The importance of engaging youth in anti-corruption cannot be overestimated. It can help change attitudes and mores and build zero-tolerance for corruption where the problem is seen as an acceptable fact of life.

No one is too young to be affected by corruption. A 2009 survey by Transparency International, found that from over 70,000 people surveyed in 69 countries, 16 per cent of respondents under 30 were asked for a bribe in the previous 12 months, compared to 13 per cent for the whole sample.

Anti-corruption education promotes values, attitudes and expectations that condemn corruption, and build the knowledge and skills to resist it. It develops people’s understanding of their rights and responsibilities for preserving the public good.

Teach the young that corruption is wrong and you have a chance to break the cycle. Even better, give them the ways and means to stand up to corruption. A generation of people who know what to do when faced with an ethical dilemma or an upfront bribe are more effective in preventing corrupt and unethical behaviour by public servants or in business than the most sophisticated codes of conduct, laws and regulations. The best anti-corruption laws and institutions need people who do not tolerate corruption and who actively fight against it.

There are many ways to teach the anti-corruption curriculum. It can be incorporated into civics or citizenship classes but it is also a key component of history, politics, religion, life skills, peace education, economics or ethics. Although most of the curricula may not explicitly refer to corruption, they are all implicitly linked to it. They include concepts such as the public good and social justice, which apply to countries rich and poor and are key to understanding the need for fighting corruption.

Experience shows, practice is better than theory. Teachers can take surveys and polls, develop role playing scenarios and give real life examples of what their students might encounter in daily life.

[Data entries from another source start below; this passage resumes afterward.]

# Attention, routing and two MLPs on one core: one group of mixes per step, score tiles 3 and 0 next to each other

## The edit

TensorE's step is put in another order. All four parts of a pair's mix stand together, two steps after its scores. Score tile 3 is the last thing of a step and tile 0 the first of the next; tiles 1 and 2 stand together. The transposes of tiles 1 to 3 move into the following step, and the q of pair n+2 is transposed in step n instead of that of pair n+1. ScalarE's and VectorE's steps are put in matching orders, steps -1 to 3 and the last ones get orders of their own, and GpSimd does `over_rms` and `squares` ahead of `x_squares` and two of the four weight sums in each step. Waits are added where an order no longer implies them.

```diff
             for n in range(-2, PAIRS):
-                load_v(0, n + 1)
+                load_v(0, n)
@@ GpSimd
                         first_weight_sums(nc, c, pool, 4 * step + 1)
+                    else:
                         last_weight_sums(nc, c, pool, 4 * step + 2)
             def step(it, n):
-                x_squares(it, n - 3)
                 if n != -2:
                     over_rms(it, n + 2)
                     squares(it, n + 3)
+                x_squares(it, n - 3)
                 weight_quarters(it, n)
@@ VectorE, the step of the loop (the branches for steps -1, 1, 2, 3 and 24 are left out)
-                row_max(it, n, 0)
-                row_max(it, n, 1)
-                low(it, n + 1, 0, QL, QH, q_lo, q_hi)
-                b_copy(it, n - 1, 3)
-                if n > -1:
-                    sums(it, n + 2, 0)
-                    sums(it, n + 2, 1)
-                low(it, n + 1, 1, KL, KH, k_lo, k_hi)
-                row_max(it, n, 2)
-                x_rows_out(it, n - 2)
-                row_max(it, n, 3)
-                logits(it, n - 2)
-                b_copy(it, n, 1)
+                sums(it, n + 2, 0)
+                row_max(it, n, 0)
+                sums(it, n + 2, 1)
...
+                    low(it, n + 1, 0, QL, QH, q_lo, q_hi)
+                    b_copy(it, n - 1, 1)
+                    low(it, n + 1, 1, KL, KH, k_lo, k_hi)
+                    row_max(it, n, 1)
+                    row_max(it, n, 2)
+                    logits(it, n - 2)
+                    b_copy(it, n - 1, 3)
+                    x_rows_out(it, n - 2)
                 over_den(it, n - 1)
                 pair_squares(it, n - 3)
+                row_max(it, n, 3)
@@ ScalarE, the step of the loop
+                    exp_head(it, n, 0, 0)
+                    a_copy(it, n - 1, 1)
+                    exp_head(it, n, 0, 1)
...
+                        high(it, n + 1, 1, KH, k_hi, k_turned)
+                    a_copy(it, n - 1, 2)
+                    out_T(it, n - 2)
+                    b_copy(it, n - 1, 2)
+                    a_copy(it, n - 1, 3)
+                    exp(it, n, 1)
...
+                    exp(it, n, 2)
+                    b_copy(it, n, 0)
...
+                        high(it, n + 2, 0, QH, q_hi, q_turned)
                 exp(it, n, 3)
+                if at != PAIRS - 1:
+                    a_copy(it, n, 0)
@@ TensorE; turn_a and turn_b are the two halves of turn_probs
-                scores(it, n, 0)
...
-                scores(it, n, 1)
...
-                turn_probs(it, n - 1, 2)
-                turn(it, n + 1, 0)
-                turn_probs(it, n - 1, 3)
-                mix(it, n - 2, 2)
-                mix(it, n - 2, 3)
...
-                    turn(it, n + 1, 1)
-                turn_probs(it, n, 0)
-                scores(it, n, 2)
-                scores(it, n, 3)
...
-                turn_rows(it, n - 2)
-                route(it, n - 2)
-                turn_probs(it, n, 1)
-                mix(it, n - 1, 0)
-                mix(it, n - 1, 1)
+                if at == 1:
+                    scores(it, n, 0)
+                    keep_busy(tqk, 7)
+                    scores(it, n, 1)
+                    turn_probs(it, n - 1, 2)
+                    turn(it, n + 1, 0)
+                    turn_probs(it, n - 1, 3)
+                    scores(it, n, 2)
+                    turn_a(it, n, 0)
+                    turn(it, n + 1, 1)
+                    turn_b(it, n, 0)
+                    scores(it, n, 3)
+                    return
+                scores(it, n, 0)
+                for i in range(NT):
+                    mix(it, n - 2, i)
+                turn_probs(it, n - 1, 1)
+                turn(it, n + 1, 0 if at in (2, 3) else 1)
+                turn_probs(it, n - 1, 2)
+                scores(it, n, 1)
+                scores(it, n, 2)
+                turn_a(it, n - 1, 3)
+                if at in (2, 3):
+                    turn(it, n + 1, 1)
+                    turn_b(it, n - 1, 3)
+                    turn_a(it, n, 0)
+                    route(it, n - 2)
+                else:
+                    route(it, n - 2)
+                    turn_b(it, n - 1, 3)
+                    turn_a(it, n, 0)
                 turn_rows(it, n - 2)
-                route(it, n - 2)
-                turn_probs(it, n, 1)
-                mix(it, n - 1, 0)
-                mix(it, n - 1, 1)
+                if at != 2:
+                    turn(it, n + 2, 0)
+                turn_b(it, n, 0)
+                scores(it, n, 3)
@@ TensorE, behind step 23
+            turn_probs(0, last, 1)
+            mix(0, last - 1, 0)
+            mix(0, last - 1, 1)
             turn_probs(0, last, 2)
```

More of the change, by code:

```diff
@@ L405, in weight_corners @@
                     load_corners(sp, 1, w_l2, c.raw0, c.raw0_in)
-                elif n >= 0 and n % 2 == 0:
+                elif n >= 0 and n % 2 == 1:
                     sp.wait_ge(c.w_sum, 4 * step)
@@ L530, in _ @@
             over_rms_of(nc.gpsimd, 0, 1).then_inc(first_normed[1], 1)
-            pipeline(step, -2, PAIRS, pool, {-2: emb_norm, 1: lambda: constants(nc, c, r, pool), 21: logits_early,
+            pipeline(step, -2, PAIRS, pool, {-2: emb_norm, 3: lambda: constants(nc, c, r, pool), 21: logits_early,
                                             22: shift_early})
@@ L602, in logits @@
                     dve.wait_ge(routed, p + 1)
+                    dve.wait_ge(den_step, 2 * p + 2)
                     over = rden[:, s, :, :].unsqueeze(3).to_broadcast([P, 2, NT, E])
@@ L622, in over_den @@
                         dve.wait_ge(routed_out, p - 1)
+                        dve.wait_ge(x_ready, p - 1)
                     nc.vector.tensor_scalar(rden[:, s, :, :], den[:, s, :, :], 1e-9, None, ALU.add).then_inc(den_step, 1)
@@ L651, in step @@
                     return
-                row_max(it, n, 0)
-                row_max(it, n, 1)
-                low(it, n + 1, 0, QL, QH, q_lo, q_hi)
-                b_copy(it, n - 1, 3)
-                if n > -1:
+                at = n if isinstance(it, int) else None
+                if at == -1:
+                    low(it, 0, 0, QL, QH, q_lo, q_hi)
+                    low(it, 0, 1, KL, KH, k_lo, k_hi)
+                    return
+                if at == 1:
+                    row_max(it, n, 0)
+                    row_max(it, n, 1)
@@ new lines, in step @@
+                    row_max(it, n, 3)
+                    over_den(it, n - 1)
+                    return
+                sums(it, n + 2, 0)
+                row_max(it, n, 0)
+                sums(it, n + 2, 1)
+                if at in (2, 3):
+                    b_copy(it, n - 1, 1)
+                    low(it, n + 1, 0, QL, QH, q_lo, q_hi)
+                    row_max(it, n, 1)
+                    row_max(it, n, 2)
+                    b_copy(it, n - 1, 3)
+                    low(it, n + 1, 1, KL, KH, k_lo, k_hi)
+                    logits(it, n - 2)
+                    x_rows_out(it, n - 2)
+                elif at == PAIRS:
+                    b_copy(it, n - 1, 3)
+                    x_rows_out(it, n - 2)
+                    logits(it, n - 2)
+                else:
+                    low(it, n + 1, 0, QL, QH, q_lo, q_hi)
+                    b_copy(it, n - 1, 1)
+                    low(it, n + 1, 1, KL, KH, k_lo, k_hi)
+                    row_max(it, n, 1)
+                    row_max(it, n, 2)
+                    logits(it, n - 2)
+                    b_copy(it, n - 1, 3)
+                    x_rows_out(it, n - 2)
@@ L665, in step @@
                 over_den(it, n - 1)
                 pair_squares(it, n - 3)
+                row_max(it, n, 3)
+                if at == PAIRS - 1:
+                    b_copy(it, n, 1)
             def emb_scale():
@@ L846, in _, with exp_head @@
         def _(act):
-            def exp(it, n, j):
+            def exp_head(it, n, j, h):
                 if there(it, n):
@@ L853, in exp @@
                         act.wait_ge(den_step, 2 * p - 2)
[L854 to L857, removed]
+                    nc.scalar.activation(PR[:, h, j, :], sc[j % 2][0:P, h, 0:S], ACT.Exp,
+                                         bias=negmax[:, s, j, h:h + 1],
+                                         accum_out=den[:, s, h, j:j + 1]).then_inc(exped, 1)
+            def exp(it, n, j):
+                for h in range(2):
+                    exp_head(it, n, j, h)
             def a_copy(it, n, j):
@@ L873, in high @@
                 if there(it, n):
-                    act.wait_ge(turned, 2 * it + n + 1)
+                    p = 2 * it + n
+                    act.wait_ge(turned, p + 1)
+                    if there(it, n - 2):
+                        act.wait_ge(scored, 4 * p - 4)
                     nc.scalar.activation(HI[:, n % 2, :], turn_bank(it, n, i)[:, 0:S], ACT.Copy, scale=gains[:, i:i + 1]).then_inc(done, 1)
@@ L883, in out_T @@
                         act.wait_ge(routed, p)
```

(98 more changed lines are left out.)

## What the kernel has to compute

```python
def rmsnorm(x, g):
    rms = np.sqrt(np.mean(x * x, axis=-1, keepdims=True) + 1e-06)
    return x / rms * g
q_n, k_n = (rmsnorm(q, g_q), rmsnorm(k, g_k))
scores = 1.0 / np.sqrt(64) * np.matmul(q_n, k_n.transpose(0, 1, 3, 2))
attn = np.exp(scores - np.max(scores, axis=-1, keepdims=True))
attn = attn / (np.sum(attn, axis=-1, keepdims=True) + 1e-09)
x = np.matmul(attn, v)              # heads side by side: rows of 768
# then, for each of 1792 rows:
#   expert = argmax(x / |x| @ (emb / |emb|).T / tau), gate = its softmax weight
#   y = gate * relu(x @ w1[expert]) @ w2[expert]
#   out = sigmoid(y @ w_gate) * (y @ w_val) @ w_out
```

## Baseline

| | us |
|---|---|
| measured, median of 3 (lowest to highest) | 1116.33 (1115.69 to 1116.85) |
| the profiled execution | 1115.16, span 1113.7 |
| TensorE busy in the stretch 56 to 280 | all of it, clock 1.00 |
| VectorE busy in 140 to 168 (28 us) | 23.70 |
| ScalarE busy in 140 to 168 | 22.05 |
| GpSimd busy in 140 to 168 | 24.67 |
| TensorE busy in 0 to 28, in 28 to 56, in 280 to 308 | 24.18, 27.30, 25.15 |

How, for example, should they or their parents react when asked for money to enrol in a class that should, by law, be free? TI found this to be a common scenario in several African countires, wherer more than 44 per cent of families in the seven African countries surveyed reported being asked to pay illegal fees.

Universities also include anti-corruption in their governance and ethics classes. From public administration, business, law and economics schools to technical and engineering professions, anti-corruption is now becoming a standard part of the curriculum.